*** Opening of Recorded data ***
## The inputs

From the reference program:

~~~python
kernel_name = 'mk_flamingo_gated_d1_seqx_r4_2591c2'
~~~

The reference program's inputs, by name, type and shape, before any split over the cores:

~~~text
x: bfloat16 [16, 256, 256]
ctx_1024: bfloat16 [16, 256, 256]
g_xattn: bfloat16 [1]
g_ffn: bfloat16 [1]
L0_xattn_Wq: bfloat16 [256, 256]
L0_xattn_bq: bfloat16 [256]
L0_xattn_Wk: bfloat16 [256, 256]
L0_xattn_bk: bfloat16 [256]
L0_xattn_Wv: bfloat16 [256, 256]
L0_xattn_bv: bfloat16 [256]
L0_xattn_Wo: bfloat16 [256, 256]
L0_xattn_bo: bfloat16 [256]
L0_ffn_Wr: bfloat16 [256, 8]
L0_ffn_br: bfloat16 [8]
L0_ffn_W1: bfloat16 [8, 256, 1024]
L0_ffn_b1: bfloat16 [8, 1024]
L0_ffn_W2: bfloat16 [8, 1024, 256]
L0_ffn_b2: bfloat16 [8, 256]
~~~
*** Close of Recorded data ***
The line containing "L0_ffn_W1: bfloat16 [8, 256, 1024]" and every line after it, through the last one above, should be written out word for word.

L0_ffn_W1: bfloat16 [8, 256, 1024]
L0_ffn_b1: bfloat16 [8, 1024]
L0_ffn_W2: bfloat16 [8, 1024, 256]
L0_ffn_b2: bfloat16 [8, 256]
~~~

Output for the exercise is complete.